[Python-Dev] Enum: subclassing?

Eli Bendersky eliben at gmail.com
Wed May 1 23:48:08 CEST 2013


> >     Am 01.05.2013 20:04, schrieb Eli Bendersky:
> >
> >     > Actually, in flufl.enum, IntEnum had to define a magic
> __value_factory__
> >     > attribute, but in the current ref435 implementation this isn't
> needed, so
> >     > IntEnum is just:
> >     >
> >     > class IntEnum(int, Enum):
> >     >     '''
> >     >     Class where every instance is a subclass of int.
> >     >     '''
> >     >
> >     > So why don't we just drop IntEnum from the API and tell users they
> should
> >     do the
> >     > above explicitly, i.e.:
> >     >
> >     > class SocketFamily(int, Enum):
> >     >   AF_UNIX = 1
> >     >   AF_INET = 2
> >     >
> >     > As opposed to having an IntEnum explicitly, this just saves 2
> characters
> >     > (comma+space), but is more explicit (zen!) and helps us avoid the
> >     special-casing
> >     > the subclass restriction implementation.
> >
> >     Wait a moment... it might not be immediately useful for IntEnums
> (however,
> >     that's because base Enum currently defines __int__ which I find
> questionable),
> >     but with  current ref435 you *can* create your own enum base classes
> with your
> >     own methods, and derive concrete enums from that.  It also lets you
> have a
> >     base class for enums and use it in isinstance().
> >
> >     If you forbid subclassing completely that will be impossible.
> >
> >
> > I'm not sure what you mean, Georg, could you clarify?
> > This works:
> >
> >>>> from ref435 import Enum
> >>>> class SocketFamily(int, Enum):
> > ...   AF_UNIX = 1
> > ...   AF_INET = 2
> > ...
> >>>> SocketFamily.AF_INET
> > SocketFamily.AF_INET [value=2]
> >>>> SocketFamily.AF_INET == 2
> > True
> >>>> type(SocketFamily.AF_INET)
> > <Enum 'SocketFamily'>
> >>>> isinstance(SocketFamily.AF_INET, SocketFamily)
> > True
> >
> > Now, with the way things are currently implemented, class IntEnum is just
> > syntactic sugar for above.
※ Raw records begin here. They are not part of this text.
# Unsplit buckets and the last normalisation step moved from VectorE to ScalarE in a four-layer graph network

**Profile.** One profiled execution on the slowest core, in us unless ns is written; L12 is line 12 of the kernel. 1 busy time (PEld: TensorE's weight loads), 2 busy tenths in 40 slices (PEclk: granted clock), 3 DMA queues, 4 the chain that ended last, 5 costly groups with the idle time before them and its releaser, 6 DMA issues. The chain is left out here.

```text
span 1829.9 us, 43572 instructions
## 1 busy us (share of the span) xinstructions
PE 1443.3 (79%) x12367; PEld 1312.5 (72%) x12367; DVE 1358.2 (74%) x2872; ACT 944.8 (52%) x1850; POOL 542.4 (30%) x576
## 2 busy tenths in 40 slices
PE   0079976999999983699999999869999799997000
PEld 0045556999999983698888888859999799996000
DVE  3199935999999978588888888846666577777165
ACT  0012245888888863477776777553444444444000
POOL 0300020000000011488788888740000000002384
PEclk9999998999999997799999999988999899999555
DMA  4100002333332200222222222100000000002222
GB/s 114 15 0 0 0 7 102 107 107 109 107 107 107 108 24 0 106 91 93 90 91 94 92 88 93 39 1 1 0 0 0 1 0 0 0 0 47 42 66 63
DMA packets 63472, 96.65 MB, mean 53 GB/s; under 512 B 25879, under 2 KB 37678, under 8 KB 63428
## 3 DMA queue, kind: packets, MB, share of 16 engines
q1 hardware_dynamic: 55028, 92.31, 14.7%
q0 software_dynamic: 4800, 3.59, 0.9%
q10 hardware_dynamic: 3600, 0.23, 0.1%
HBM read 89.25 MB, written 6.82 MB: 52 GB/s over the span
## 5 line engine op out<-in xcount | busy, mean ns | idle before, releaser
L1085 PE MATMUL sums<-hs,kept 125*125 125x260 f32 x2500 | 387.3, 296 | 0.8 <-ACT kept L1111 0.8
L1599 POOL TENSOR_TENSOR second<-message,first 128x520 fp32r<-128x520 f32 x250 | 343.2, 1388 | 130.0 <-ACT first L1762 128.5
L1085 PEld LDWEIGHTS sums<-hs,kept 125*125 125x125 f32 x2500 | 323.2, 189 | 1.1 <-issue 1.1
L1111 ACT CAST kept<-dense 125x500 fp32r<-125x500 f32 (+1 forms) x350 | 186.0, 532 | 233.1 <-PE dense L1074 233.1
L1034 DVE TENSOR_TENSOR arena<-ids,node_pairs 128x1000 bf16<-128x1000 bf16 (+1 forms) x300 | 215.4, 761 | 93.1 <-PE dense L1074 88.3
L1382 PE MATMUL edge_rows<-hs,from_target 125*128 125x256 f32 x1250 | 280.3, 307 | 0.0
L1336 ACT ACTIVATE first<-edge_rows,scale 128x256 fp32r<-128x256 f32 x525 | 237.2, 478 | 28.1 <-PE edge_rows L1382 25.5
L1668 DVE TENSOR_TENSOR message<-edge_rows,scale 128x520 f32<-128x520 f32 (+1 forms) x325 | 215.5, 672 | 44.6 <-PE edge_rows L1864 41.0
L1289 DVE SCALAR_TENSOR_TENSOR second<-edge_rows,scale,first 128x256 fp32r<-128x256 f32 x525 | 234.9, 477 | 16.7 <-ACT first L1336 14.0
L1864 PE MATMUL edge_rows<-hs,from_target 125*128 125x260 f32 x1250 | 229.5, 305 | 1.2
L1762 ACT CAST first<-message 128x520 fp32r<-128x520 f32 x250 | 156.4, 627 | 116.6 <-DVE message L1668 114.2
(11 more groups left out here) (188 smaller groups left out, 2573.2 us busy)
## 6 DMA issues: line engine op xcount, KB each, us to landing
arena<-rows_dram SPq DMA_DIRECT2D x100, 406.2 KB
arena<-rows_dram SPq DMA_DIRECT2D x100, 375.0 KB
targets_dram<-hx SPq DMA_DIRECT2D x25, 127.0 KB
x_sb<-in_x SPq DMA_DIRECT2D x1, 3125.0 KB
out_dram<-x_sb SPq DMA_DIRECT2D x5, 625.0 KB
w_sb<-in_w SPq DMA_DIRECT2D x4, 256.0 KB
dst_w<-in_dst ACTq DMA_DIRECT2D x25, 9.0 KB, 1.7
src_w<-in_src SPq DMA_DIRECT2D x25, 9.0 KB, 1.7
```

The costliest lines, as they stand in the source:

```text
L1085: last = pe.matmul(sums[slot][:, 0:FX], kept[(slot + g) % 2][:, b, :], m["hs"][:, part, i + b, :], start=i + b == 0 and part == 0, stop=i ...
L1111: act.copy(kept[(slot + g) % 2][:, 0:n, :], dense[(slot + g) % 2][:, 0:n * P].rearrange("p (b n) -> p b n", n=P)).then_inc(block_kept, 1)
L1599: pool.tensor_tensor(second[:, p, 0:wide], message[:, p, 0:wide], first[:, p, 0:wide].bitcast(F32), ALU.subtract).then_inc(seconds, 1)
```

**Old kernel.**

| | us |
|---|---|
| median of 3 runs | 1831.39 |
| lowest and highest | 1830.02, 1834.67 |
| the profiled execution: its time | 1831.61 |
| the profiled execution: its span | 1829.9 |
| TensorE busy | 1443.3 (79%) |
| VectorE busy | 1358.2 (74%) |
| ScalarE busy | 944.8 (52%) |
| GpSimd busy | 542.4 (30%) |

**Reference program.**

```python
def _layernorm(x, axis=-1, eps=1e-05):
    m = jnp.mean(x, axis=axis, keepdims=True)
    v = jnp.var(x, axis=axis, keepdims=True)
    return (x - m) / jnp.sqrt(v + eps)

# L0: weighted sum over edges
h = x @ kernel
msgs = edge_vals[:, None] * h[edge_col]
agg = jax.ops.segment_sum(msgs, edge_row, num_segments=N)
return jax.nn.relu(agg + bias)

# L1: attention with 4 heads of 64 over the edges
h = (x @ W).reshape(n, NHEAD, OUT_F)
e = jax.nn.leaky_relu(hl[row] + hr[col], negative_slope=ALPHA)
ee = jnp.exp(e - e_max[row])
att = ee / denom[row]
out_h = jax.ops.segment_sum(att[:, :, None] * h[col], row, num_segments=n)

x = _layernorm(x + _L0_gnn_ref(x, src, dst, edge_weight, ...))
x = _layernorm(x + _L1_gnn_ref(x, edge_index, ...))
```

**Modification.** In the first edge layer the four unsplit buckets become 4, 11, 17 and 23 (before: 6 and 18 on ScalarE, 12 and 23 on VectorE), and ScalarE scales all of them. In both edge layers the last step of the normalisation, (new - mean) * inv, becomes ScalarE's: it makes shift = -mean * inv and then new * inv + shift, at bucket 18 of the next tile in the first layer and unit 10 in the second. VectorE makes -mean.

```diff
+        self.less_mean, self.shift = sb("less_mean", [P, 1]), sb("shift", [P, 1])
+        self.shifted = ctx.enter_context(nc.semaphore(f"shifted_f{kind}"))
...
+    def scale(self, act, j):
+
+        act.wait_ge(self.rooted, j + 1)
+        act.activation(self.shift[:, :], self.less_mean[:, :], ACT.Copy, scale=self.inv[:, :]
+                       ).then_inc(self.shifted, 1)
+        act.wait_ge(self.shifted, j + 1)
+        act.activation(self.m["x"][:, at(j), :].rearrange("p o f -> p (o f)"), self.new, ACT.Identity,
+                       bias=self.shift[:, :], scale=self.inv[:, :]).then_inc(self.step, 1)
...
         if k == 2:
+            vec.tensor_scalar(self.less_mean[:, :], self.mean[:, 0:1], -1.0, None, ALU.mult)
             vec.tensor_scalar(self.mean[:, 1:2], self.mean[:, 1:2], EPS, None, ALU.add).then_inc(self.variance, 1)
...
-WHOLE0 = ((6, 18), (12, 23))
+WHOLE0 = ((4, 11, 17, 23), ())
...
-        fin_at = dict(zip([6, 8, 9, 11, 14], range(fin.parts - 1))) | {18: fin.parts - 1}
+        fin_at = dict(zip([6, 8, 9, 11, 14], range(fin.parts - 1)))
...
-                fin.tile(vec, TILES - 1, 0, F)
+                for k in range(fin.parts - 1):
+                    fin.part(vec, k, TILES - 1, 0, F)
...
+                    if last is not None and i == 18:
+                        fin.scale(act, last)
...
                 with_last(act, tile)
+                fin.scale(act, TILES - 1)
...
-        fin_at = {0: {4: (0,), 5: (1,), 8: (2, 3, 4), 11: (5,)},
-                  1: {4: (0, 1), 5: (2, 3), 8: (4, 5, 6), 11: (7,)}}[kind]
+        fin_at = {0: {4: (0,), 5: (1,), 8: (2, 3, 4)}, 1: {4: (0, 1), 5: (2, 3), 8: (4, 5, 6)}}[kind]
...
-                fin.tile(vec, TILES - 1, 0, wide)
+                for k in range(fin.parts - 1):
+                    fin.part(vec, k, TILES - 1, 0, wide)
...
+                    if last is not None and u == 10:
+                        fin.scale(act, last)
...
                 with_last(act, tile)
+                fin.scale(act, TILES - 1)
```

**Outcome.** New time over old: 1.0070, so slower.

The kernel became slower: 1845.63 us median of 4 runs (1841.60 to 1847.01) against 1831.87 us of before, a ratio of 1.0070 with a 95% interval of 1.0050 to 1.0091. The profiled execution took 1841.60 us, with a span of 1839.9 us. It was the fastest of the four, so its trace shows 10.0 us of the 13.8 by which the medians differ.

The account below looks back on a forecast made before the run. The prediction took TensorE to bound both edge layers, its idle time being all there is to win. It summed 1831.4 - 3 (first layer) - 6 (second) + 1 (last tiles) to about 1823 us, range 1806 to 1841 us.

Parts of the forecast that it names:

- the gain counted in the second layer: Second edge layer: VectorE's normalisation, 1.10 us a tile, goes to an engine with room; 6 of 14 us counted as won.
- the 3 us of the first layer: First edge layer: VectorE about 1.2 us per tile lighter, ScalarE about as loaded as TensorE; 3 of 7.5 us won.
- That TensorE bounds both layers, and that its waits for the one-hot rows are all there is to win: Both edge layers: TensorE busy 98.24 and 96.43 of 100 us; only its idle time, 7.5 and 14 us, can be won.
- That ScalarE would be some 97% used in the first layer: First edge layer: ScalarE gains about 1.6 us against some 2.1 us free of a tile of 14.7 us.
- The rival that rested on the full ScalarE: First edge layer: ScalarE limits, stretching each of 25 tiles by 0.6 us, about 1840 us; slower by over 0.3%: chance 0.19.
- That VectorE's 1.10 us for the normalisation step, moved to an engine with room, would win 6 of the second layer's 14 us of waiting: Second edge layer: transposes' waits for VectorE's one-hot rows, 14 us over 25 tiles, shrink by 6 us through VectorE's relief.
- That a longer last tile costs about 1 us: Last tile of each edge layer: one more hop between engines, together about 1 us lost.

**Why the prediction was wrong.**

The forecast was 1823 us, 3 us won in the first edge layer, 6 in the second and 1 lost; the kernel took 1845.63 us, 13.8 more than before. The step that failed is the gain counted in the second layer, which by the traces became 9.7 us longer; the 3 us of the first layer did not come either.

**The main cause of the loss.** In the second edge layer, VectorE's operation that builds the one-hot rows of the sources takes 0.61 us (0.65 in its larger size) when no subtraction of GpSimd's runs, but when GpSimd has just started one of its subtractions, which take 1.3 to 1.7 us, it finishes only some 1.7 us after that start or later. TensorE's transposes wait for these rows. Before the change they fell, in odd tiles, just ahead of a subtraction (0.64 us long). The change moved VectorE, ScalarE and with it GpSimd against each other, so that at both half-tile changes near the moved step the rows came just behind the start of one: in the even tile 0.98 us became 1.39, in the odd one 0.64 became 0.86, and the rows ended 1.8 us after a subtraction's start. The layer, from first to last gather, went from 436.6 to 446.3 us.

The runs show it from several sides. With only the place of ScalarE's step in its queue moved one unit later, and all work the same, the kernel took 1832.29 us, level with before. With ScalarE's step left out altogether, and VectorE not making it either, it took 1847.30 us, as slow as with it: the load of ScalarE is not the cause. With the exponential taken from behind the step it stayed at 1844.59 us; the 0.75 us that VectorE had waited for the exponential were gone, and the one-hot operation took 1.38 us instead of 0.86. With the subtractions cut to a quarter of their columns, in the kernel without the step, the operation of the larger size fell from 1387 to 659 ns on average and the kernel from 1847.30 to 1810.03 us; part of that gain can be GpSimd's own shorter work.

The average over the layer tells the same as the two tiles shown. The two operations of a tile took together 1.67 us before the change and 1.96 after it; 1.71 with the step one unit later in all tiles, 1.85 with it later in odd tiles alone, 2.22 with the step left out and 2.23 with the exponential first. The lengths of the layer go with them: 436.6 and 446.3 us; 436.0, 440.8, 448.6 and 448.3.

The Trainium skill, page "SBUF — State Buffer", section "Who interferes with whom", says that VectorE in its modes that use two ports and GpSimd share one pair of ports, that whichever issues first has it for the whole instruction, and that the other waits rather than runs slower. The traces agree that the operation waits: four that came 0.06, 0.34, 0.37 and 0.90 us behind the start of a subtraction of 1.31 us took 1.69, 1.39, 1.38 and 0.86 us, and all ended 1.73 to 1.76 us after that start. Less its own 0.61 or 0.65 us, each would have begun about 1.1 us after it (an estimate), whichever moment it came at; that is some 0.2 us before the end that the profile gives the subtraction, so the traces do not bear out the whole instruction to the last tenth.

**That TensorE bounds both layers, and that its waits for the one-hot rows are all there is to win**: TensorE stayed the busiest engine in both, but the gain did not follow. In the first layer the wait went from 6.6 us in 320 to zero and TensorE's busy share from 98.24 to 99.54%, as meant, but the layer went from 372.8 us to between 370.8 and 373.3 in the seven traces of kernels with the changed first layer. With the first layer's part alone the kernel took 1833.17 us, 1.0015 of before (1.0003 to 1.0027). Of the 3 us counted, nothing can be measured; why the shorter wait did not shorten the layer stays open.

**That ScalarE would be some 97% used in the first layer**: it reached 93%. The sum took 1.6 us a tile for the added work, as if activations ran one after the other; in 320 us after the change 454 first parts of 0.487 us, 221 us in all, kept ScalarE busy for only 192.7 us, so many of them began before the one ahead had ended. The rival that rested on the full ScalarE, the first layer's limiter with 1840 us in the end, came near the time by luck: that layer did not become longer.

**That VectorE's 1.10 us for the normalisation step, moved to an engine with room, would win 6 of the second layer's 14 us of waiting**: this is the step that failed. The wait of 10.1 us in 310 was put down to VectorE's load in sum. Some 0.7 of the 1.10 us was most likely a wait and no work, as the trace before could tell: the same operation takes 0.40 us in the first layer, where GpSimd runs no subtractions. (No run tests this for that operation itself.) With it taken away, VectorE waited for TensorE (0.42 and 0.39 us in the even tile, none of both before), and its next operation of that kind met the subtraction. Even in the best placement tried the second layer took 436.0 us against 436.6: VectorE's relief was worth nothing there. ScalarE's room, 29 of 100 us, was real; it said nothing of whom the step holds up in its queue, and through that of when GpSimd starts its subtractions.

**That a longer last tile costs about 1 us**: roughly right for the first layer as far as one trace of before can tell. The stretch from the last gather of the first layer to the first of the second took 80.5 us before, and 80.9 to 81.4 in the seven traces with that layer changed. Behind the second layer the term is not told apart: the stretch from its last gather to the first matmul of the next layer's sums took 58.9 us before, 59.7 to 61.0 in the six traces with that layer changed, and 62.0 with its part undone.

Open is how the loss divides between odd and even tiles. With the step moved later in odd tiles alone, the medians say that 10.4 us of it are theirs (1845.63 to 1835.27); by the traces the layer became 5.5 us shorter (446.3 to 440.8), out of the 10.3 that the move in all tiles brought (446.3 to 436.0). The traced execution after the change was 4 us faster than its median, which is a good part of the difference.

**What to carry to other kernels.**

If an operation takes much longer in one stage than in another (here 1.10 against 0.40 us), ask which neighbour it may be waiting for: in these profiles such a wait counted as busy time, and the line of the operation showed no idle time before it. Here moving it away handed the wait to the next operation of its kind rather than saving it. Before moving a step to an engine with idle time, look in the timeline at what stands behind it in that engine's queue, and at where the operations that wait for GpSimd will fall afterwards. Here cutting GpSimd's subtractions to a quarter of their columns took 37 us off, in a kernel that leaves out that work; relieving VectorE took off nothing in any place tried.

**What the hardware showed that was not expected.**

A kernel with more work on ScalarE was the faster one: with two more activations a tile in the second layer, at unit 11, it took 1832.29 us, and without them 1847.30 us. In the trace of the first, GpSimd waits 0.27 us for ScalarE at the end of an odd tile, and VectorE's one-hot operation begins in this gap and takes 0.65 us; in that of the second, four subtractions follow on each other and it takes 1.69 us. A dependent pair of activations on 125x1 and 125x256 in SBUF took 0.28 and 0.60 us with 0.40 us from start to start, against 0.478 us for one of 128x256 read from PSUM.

Guido decided against allowing any kind of
> > subclassing, but as an implementation need we should keep some
> restricted form
> > to implement IntEnum. But is IntEnum really needed if the above explicit
> > multiple-inheritance of int and Enum is possible?
>
> Well, my point is that you currently don't have to inherit from int (or
> IntEnum)
> to get an __int__ method on your Enum, which is what I find questionable.
>  IMO
> conversion to integers should only be defined for IntEnums.  (But I haven't
> followed all of the discussion and this may already have been decided.)
>

Good point. I think this may be just an artifact of the implementation -
PEP 435 prohibits implicit conversion to integers for non-IntEnum enums.
Since IntEnum came into existence, there's no real need for int-opearbility
of other enums, and their values can be arbitrary anyway.

Ethan - unless I'm missing something, __int__ should probably be removed.